Sunday 24 June 2018

It's about time. Monotonic time.

std::condition_variable::wait_for prone to early/late timeout with libstdc++

Take this simple program:

#include <chrono>
#include <condition_variable>
#include <iostream>
#include <mutex>
#include <thread>

int main()
{
    std::mutex m;
    std::condition_variable cv;

    std::unique_lock<std::mutex> lock(m);

    auto const start = std::chrono::steady_clock::now();
    auto const result = cv.wait_for(lock, std::chrono::seconds(2));
    auto const finish = std::chrono::steady_clock::now();

    auto const elapsed_ms = std::chrono::duration_cast<std::chrono::milliseconds>(finish - start);

    if (result == std::cv_status::timeout)
        std::cout << "Timeout after " << elapsed_ms.count() << "ms\n";
    else
        std::cout << "Awoken after " << elapsed_ms.count() << "ms\n";

    return 0;
}

It looks like this program should wait in vain for a condition variable to be notified before timing out after two seconds and reporting a timeout. However, when I compile it with GCC and run it on one Linux machine, I get:

$ ./wait
Timeout after 200ms
$ ./wait
Timeout after 200ms
$ ./wait
Timeout after 200ms

When I do the same on a different machine, I get:

$ ./wait

and the program does not exit.

This might be surprising until you learn that I was also running this program to advance the system clock by one second every 100ms on the first machine:

#include <stdio.h>
#include <time.h>
#include <unistd.h>

int main(int argc, char *argv[])
{
    struct timespec ts;
    clock_gettime(CLOCK_REALTIME, &ts);

    while (true)
    {
        usleep(100000);
        ++ts.tv_sec;
        clock_settime(CLOCK_REALTIME, &ts);
    }
}

and a similar program that just kept rewinding the system clock to the start time every 100ms on the second machine:

#include <stdio.h>
#include <time.h>
#include <unistd.h>

int main(int argc, char *argv[])
{
    struct timespec ts;
    clock_gettime(CLOCK_REALTIME, &ts);

    while (true) {
        usleep(100000);
        clock_settime(CLOCK_REALTIME, &ts);
    }
}

It seems that the behaviour of std::condition_variable::wait_for is being influenced by changing the system clock. That's a strange thing for a function being passed a duration to do.

Why does this happen?

To work out why this happens, we need to delve into the libstdc++ implementation. Here's the implementation of wait_for from libstdc++'s condition_variable header:

template<typename _Rep, typename _Period>
  cv_status
  wait_for(unique_lock<mutex>& __lock,
           const chrono::duration<_Rep, _Period>& __rtime)
  {
    using __dur = typename __clock_t::duration;
    auto __reltime = chrono::duration_cast<__dur>(__rtime);
    if (__reltime < __rtime)
      ++__reltime;
    return wait_until(__lock, __clock_t::now() + __reltime);
  }

It seems sane enough, it adds the current time to the relative timeout that was passed to generate an absolute time and then calls wait_until to wait for the condition variable to be notified, or for that absolute time to be reached. But, what's this __clock_t type? That's a typedef from earlier:

typedef chrono::system_clock        __clock_t;

Aha! So, __clock_t is std::chrono::system_clock which is a clock that does change in response to the system time being changed. This explains why the behaviour of std::condition_variable::wait_for is affected by system clock changes.
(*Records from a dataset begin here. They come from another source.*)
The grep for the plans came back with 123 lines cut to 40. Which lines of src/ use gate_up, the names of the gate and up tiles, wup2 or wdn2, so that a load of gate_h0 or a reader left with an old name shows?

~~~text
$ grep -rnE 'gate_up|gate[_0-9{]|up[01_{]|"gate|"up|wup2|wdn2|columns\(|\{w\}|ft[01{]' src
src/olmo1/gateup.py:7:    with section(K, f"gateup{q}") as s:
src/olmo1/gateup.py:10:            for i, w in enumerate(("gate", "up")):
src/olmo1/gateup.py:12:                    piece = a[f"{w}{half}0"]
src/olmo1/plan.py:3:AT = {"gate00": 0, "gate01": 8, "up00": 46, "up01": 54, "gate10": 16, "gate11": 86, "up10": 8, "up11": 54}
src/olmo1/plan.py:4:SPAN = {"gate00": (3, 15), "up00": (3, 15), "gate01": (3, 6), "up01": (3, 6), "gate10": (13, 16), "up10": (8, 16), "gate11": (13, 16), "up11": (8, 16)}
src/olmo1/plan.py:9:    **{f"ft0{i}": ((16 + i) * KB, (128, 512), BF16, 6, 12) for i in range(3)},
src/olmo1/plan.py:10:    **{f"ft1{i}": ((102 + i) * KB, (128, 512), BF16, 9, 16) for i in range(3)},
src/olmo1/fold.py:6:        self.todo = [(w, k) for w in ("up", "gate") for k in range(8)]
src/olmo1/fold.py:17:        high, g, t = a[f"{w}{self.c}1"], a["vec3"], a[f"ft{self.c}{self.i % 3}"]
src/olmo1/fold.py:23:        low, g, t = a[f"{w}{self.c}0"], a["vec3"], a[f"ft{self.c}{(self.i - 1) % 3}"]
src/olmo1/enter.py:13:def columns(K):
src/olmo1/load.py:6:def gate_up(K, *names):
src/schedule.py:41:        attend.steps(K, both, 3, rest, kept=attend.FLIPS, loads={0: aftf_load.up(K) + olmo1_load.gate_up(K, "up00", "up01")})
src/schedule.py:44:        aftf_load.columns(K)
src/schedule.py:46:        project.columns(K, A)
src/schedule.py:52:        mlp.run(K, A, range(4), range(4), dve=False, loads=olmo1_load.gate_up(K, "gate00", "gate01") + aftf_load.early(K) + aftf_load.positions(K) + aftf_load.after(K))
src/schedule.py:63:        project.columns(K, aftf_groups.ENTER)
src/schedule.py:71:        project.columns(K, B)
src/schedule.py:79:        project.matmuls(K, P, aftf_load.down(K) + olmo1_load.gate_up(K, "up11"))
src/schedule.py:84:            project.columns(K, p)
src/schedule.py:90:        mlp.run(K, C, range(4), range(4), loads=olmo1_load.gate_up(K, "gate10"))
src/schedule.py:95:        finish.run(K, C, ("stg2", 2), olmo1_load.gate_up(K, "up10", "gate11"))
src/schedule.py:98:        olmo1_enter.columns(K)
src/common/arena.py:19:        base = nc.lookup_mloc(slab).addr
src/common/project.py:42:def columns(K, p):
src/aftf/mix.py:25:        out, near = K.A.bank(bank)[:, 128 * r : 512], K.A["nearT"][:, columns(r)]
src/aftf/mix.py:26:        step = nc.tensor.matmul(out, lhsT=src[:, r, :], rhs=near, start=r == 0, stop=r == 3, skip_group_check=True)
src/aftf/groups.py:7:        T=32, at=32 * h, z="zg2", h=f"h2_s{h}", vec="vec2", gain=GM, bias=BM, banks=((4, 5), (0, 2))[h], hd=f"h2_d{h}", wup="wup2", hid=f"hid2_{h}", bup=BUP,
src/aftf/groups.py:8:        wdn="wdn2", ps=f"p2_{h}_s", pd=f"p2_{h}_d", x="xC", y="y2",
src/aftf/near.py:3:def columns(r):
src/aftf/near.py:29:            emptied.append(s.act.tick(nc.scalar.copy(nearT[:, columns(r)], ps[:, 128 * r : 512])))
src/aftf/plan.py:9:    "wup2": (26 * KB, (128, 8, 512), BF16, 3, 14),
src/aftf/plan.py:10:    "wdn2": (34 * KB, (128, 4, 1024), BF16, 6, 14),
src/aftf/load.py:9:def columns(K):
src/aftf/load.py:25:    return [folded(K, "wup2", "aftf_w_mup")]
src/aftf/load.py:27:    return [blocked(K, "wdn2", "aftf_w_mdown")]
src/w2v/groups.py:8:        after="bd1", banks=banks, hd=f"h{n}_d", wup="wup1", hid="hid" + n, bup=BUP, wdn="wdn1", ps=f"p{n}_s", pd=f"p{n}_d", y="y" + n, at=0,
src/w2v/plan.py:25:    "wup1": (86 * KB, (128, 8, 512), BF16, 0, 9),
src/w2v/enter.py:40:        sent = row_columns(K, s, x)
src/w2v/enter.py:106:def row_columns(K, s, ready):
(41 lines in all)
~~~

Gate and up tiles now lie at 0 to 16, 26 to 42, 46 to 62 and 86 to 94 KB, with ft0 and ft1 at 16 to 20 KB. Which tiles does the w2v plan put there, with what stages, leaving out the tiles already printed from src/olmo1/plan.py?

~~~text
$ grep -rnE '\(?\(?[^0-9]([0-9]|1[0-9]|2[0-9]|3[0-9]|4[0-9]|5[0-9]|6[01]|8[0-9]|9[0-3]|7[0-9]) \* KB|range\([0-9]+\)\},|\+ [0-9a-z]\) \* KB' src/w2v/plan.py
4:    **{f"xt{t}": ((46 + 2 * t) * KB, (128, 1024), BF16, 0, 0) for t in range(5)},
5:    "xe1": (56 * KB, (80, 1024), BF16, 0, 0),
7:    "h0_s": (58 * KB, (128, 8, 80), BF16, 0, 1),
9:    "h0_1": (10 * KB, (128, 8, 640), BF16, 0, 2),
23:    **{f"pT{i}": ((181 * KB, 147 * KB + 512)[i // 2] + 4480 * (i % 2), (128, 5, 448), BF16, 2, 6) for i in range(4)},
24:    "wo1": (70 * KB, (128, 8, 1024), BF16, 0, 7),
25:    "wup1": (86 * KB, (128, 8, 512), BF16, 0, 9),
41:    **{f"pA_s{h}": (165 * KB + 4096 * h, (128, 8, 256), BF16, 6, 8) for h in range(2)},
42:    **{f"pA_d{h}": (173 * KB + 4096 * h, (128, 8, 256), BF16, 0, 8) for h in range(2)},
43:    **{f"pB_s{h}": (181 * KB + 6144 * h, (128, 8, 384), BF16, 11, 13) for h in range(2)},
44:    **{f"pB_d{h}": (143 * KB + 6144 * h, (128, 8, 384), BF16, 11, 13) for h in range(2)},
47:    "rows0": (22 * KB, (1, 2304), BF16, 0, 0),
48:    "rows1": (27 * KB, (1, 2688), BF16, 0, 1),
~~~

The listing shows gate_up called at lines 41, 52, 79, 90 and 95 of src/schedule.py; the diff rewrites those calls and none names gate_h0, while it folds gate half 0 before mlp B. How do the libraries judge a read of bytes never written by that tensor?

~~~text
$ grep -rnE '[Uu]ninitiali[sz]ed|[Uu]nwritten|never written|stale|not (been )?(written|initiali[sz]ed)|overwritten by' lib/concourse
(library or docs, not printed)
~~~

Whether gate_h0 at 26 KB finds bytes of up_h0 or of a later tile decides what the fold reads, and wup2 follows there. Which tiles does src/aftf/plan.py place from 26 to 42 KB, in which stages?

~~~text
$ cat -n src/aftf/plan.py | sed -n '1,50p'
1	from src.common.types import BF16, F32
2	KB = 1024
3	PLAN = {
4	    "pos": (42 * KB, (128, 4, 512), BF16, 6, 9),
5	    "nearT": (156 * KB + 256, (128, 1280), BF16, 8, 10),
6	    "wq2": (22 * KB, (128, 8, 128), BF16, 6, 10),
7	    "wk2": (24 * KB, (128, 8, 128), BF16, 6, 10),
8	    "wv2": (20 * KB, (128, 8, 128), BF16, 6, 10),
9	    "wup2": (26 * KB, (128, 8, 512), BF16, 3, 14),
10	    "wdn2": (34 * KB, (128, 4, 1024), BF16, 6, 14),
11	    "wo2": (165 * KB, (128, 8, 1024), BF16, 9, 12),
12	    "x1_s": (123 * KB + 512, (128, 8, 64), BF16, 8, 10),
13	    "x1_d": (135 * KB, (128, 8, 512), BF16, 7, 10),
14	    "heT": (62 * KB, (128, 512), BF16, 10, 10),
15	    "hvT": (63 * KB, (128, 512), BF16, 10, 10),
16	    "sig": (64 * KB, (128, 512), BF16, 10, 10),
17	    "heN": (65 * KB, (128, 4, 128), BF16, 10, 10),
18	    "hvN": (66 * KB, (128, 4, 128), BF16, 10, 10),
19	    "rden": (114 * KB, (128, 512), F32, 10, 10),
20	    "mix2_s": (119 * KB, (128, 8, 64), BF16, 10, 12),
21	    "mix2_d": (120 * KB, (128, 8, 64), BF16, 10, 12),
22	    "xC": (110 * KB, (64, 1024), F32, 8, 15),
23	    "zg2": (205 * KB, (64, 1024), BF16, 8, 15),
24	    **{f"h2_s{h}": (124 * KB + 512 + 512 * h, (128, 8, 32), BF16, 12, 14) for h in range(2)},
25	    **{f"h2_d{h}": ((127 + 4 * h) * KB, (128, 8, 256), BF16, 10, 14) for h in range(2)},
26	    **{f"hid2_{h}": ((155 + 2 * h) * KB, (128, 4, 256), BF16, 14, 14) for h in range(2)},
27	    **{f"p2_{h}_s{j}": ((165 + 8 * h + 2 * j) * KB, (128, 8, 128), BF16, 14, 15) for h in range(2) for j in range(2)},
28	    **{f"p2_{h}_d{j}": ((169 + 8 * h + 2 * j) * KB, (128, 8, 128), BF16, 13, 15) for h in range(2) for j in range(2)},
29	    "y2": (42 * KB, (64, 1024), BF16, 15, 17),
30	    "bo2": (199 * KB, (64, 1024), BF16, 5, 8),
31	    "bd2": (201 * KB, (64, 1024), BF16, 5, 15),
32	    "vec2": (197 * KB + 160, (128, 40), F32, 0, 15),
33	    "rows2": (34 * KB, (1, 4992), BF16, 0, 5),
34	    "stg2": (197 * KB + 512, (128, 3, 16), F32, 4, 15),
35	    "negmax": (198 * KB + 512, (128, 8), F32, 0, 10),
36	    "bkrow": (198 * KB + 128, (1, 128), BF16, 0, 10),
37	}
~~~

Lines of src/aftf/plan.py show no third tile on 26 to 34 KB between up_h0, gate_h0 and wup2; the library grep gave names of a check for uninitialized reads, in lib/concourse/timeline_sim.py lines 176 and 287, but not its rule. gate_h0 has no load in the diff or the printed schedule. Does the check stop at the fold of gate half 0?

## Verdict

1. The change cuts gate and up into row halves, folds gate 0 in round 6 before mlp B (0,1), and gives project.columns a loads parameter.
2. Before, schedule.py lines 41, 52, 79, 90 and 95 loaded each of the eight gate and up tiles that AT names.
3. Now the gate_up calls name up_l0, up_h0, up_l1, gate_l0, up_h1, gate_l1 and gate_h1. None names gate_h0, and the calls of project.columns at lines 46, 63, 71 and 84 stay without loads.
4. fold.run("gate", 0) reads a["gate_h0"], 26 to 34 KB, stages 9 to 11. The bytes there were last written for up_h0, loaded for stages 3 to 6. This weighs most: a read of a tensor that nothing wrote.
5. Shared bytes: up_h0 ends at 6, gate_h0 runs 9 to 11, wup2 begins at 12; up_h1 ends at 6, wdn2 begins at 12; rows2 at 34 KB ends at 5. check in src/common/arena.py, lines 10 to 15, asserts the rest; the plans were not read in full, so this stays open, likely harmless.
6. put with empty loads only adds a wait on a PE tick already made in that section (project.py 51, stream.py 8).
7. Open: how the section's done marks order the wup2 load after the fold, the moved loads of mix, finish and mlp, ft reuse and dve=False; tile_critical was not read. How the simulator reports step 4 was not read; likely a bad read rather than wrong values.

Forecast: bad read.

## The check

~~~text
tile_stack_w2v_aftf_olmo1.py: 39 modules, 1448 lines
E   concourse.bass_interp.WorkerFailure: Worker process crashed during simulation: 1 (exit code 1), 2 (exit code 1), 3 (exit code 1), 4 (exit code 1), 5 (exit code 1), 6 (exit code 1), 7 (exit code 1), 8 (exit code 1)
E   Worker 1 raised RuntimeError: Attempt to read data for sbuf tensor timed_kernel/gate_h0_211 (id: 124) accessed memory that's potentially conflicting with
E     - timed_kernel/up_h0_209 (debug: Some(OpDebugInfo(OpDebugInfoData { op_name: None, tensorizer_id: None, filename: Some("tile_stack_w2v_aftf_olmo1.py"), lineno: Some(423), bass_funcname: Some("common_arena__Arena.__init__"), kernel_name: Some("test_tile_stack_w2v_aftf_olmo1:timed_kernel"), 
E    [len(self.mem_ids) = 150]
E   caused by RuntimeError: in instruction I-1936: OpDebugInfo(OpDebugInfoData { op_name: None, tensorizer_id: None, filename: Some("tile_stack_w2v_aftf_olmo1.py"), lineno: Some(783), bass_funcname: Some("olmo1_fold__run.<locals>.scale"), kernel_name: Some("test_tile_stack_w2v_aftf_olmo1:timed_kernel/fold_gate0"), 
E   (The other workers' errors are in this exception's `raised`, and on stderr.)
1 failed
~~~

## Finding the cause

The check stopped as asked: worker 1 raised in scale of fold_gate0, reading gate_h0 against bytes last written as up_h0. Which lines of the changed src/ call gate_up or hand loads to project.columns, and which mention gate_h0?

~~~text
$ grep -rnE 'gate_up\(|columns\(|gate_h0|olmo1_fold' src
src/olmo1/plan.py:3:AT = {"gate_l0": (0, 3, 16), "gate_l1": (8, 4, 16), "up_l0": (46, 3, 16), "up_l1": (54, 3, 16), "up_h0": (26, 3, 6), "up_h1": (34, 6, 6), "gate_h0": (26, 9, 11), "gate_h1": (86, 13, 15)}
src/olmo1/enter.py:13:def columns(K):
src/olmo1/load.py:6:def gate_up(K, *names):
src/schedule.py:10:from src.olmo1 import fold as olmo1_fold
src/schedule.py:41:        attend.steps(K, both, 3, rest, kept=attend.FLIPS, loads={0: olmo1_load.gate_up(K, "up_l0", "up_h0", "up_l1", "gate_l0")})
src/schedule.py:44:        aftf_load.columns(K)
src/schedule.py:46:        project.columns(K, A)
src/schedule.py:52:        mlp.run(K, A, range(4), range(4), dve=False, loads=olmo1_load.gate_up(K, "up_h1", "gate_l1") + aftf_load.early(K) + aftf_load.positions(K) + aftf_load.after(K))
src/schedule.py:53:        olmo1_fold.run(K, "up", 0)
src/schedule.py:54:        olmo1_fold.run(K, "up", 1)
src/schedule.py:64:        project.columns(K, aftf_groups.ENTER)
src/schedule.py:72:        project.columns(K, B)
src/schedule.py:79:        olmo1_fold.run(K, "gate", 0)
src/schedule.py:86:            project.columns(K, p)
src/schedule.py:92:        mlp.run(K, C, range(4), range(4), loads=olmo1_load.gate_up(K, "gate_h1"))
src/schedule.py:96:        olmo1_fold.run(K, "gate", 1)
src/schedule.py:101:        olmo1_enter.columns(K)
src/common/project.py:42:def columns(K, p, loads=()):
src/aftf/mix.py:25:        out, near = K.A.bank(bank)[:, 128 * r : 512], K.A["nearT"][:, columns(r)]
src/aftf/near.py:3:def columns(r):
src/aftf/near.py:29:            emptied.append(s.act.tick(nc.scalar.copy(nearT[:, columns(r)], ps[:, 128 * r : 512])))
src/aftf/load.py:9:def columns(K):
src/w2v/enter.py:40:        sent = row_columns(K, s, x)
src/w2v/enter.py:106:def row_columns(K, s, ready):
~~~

So, what can we do to avoid this? How about changing the code to explictly use std::chrono::steady_clock instead of __clock_t? Unfortunately that doesn't help, because that would mean that this overload of wait_until will be called:

template<typename _Clock, typename _Duration>
  cv_status
  wait_until(unique_lock<mutex>& __lock,
             const chrono::time_point<_Clock, _Duration>& __atime)
  {
    // DR 887 - Sync unknown clock to known clock.
    const typename _Clock::time_point __c_entry = _Clock::now();
    const __clock_t::time_point __s_entry = __clock_t::now();
    const auto __delta = __atime - __c_entry;
    const auto __s_atime = __s_entry + __delta;

    return __wait_until_impl(__lock, __s_atime);
  }

This code converts an absolute time measured against an arbitrary clock, in our case std::chrono::steady_clock, to __clock_t aka std::chrono::system_clock. So we're back to using a clock that can be changed again. But there's a clue here, what's this "DR 887"? We'll come back to that later.

It seems that what we need is an implementation of __wait_until_impl that accepts a std::chrono::steady_clock. Let's have a look at the __clock_t implementation:

template<typename _Dur>
  cv_status
  __wait_until_impl(unique_lock<mutex>& __lock,
                    const chrono::time_point<__clock_t, _Dur>& __atime)
  {
    auto __s = chrono::time_point_cast<chrono::seconds>(__atime);
    auto __ns = chrono::duration_cast<chrono::nanoseconds>(__atime - __s);

    __gthread_time_t __ts =
      {
        static_cast<std::time_t>(__s.time_since_epoch().count()),
        static_cast<long>(__ns.count())
      };

    __gthread_cond_timedwait(&_M_cond, __lock.mutex()->native_handle(),
                             &__ts);

    return (__clock_t::now() < __atime
            ? cv_status::no_timeout : cv_status::timeout);
  }

It boils down to calling __gthread_cond_timedwait. I'm not going to go through the gthreads abstraction here, so let's just pretend that it's a call to pthread_cond_timedwait, which is what it ultimately is on POSIX-like systems.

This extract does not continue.